More on Federalism and this Supreme Court

Yesterday I wrote that this Supreme Court confused me - I couldn't find a consistent thread in their federalism-related rulings.  Orin Kerr at Volokh has an explanation that makes more sense to me than any other.  He explains where each justice is coming from, and concludes:

The mathematics of federalism on today's Supreme Court, then, is that the four
Justices who do not favor judicial enforcement of federalism constraints only
need one additional vote to form a majority. Conversely, for the Court to rule
in favor of a federalism limitation, common ground must exist that ties together
the differing viewpoints of all five of the right-of-center Justices. The odds
are that the former will happen more often than the latter, which is why
victories for federalism principles have tended to be rare and on relatively
narrow (that is, symbolic)
issues

The Mises Blog informs me that this notion of "affecting" interstate commerce being sufficient to justify federal intervention originated in 1942 with Wickard v. Filburn.  Apparently the majority was accepting Wickard, though Thomas's dissent that I quoted in my earlier post sure points out how Wickard pretty much demolishes the commerce clause.

2 Comments

  1. Matt:

    The real hope was that Wickard would be overturned. Anyone on the pro-Raich side who was not themselves stoned at the time knew that a _narrow_ ruling in favor of marijuana was not going to be forthcoming. So every sane person knew it would either be an affirmation or a wholesale repudiation of Wickard.
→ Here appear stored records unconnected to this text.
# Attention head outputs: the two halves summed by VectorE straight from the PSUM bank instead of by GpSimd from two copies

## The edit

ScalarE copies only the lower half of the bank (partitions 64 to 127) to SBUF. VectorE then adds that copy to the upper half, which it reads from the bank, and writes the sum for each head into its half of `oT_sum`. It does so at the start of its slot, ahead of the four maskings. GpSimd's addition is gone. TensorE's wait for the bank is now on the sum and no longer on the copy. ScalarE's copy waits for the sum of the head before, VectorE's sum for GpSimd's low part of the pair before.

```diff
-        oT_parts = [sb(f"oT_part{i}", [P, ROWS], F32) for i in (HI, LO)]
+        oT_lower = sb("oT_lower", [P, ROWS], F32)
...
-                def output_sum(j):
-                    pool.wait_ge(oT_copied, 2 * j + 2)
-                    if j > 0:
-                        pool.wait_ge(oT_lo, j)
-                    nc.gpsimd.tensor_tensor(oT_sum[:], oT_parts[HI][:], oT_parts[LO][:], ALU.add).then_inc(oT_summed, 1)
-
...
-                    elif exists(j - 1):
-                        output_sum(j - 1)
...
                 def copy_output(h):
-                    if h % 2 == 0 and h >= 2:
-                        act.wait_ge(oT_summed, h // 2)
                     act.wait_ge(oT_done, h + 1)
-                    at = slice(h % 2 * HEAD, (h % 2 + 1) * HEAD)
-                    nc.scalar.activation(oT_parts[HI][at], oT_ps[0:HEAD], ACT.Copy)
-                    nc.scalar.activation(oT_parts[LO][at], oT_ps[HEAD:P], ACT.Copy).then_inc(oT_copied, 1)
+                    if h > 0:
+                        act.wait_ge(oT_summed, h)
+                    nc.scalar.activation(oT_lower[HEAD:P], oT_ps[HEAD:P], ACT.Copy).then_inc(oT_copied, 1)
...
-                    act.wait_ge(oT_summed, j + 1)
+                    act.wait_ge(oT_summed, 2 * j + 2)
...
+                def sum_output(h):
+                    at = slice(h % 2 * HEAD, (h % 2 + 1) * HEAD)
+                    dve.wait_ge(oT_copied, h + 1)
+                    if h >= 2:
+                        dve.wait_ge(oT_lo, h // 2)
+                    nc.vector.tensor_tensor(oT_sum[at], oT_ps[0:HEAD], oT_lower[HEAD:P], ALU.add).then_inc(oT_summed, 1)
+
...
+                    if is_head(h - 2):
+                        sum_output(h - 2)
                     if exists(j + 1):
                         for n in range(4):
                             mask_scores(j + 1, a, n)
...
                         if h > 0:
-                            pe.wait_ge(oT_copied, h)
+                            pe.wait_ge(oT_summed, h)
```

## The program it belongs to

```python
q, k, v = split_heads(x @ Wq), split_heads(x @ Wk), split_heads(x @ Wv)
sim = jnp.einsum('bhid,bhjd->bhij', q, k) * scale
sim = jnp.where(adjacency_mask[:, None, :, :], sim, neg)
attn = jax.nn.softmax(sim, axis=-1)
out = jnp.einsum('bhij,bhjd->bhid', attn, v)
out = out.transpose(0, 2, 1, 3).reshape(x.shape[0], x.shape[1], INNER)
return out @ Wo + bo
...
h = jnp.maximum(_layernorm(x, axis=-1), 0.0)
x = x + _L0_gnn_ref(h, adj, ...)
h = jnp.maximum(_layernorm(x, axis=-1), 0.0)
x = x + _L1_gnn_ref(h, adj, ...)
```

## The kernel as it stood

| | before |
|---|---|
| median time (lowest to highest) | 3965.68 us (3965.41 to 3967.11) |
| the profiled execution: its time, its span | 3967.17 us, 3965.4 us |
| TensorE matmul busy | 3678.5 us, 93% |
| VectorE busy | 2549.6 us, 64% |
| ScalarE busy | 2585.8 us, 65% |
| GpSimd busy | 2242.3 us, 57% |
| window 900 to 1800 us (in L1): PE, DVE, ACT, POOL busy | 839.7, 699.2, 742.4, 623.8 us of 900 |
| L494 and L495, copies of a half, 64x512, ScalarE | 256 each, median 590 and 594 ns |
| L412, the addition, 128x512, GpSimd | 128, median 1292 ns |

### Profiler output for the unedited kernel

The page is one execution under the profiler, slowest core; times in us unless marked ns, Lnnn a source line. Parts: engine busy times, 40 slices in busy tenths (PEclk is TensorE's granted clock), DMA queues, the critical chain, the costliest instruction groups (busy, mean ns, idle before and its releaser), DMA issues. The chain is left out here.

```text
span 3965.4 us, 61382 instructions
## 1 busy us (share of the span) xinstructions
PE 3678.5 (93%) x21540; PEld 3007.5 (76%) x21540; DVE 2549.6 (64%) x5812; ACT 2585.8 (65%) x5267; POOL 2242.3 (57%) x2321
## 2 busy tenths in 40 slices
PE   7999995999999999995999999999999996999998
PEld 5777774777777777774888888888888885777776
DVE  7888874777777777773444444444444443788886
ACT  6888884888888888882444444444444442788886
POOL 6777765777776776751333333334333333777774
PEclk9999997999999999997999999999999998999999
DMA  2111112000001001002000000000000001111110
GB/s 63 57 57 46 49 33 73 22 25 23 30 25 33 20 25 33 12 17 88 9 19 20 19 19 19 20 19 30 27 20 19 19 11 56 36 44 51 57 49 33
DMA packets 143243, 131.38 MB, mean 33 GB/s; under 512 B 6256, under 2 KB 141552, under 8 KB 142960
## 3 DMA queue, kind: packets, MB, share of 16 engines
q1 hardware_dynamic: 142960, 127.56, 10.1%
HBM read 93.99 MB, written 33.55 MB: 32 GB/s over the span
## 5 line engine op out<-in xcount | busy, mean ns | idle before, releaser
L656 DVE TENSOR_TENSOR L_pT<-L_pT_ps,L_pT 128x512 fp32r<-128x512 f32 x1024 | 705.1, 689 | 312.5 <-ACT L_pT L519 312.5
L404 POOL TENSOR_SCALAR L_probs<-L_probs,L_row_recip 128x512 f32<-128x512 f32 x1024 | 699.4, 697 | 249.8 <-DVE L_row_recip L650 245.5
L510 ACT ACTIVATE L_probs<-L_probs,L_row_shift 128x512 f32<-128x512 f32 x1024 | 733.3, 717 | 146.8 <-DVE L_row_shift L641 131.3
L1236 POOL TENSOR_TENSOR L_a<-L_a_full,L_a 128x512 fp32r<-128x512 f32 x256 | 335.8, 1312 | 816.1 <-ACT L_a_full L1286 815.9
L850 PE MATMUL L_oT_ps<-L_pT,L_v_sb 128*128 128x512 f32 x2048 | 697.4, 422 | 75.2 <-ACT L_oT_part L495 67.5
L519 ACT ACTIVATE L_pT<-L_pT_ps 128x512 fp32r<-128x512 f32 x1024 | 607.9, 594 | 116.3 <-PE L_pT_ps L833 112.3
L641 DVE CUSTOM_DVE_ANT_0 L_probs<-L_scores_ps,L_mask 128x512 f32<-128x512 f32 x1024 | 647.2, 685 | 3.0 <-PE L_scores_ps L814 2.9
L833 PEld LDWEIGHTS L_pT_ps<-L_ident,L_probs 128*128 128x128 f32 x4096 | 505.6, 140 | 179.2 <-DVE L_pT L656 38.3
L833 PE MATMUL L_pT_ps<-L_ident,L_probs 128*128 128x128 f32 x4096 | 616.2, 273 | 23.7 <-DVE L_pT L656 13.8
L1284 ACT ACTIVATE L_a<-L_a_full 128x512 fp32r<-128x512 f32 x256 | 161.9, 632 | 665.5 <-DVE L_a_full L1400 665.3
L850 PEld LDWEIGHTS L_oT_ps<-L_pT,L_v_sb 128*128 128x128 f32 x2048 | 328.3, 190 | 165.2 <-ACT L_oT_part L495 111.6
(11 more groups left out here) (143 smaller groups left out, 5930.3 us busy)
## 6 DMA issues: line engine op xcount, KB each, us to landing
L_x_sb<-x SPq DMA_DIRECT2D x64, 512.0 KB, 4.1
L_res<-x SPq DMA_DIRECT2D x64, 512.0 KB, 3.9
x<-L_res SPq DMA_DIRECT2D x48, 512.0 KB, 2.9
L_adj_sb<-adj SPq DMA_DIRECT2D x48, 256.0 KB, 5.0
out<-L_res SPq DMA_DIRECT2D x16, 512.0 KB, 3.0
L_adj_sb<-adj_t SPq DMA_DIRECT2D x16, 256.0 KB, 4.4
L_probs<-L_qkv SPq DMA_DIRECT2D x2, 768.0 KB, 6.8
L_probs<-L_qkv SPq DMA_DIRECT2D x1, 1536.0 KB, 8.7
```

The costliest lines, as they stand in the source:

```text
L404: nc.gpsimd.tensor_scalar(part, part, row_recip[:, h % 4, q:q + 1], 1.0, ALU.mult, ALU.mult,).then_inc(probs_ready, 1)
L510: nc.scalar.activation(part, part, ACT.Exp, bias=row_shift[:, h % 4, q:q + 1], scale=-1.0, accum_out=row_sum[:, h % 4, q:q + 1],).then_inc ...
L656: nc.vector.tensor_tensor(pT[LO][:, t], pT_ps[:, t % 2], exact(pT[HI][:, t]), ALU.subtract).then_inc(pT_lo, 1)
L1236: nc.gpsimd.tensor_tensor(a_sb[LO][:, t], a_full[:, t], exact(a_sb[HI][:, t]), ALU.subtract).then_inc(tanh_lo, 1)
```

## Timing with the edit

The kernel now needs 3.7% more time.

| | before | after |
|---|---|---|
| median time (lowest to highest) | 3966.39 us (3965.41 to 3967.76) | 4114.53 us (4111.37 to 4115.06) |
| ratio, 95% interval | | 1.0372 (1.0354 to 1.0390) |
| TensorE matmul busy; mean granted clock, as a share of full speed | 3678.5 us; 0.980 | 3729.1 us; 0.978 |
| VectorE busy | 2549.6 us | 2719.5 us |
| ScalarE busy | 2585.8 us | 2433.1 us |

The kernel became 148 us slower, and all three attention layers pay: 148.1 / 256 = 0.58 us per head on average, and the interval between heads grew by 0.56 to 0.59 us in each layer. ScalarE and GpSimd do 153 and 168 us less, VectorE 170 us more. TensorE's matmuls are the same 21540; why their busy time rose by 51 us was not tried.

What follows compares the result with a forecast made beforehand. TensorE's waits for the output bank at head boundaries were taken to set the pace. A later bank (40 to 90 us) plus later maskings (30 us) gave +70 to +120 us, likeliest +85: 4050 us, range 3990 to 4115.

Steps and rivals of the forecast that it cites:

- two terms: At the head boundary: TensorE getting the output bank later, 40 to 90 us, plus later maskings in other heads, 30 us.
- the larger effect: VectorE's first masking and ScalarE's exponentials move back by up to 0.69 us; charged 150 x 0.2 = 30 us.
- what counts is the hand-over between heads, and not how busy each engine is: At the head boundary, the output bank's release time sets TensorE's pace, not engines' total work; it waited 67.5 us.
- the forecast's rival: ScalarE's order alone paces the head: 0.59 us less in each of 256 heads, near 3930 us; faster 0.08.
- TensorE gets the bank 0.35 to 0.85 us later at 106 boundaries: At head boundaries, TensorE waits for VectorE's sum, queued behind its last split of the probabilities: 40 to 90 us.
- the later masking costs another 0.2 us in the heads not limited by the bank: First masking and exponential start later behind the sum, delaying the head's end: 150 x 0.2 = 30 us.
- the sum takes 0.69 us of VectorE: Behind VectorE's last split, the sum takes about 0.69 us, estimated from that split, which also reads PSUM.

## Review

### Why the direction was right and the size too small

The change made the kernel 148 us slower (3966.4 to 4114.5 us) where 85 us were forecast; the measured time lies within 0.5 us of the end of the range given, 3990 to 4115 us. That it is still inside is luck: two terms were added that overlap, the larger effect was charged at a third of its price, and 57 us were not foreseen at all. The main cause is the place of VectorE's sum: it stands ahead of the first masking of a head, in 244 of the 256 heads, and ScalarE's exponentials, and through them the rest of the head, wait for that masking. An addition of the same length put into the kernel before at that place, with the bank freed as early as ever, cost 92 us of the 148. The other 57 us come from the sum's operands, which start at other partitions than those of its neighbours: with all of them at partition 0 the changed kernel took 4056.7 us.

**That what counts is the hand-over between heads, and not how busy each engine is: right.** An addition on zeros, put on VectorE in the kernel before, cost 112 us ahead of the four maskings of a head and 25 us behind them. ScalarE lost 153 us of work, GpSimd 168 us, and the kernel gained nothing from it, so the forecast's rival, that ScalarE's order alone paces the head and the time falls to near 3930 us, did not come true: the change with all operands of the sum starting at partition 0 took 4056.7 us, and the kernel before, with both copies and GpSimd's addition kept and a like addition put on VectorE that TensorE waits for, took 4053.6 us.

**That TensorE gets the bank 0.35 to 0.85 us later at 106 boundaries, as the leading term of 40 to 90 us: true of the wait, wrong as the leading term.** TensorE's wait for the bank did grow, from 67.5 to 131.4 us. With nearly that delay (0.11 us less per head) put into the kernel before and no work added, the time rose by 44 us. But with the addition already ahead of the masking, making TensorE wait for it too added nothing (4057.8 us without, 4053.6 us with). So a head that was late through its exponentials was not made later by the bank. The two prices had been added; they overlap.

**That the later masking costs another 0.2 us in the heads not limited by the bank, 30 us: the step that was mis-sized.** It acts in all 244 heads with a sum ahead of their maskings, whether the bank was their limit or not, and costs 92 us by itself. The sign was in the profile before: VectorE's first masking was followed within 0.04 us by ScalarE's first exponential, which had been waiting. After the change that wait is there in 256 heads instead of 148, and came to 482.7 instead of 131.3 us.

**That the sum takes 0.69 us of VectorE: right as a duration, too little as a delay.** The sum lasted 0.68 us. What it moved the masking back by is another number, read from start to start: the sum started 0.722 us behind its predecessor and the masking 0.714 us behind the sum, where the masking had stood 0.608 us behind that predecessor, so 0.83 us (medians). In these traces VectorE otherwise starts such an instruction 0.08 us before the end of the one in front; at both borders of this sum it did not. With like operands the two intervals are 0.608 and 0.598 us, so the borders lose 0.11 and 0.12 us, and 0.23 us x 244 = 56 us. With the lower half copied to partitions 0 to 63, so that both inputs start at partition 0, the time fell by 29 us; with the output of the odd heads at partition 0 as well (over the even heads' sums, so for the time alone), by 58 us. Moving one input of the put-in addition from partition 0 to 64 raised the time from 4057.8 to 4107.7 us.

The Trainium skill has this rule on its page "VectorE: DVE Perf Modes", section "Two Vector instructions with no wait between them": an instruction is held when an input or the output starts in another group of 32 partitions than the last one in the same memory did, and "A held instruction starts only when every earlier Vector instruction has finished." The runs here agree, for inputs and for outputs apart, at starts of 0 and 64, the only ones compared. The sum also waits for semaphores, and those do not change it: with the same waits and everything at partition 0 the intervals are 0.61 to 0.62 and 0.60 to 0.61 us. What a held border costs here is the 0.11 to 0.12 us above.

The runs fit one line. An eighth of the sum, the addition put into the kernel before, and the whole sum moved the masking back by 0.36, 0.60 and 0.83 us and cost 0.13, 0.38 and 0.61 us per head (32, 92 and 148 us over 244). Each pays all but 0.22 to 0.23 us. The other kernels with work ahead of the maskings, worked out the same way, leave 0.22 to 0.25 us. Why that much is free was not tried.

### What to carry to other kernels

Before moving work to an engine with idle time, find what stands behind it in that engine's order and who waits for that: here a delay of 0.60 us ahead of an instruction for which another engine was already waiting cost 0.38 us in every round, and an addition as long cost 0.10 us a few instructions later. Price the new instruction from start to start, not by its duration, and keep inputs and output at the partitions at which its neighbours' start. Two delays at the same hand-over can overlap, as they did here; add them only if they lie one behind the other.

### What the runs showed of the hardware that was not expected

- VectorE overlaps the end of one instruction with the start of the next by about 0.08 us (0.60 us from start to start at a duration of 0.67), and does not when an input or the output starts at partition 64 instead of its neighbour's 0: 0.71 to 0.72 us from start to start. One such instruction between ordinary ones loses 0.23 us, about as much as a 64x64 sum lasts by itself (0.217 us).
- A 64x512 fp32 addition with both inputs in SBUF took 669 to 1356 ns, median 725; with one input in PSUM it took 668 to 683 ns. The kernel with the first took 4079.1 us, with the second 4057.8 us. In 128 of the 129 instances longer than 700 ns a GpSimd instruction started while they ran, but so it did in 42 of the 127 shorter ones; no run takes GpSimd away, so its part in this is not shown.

Repudiation would have been better, but it also would have had sweeping consequences, invalidating in a single decision massive mounds of legislation and regulation...much of it dating back to the New Deal.

    Those of us with libertarian preferences would have considered that a fine outcome indeed. But perhaps it was too much to expect from the Supreme Court.

  2. markm:

    The problem now is that this decision takes federal power even further than Wickard. See Volokh for a more lawlerly take on this. The law under which Wickard was prosecuted did not cover gardens, or even small plots of wheat grown for sale. That is, it recognized that some wheat cultivation was too small scale to affect interstate commerce, but Wickard's 23 acres were over the threshold. The Wickard supreme court still had to ignore the original meaning (commerce meant only trade when the Constitution was written) and stretch their imaginations to read "regulate interstate commerce" as "regulate anything that might have a small indirect effect on interstate commerce", but at least the law they upheld did not assume a federal power to regulate everything. The federal marijuana laws do.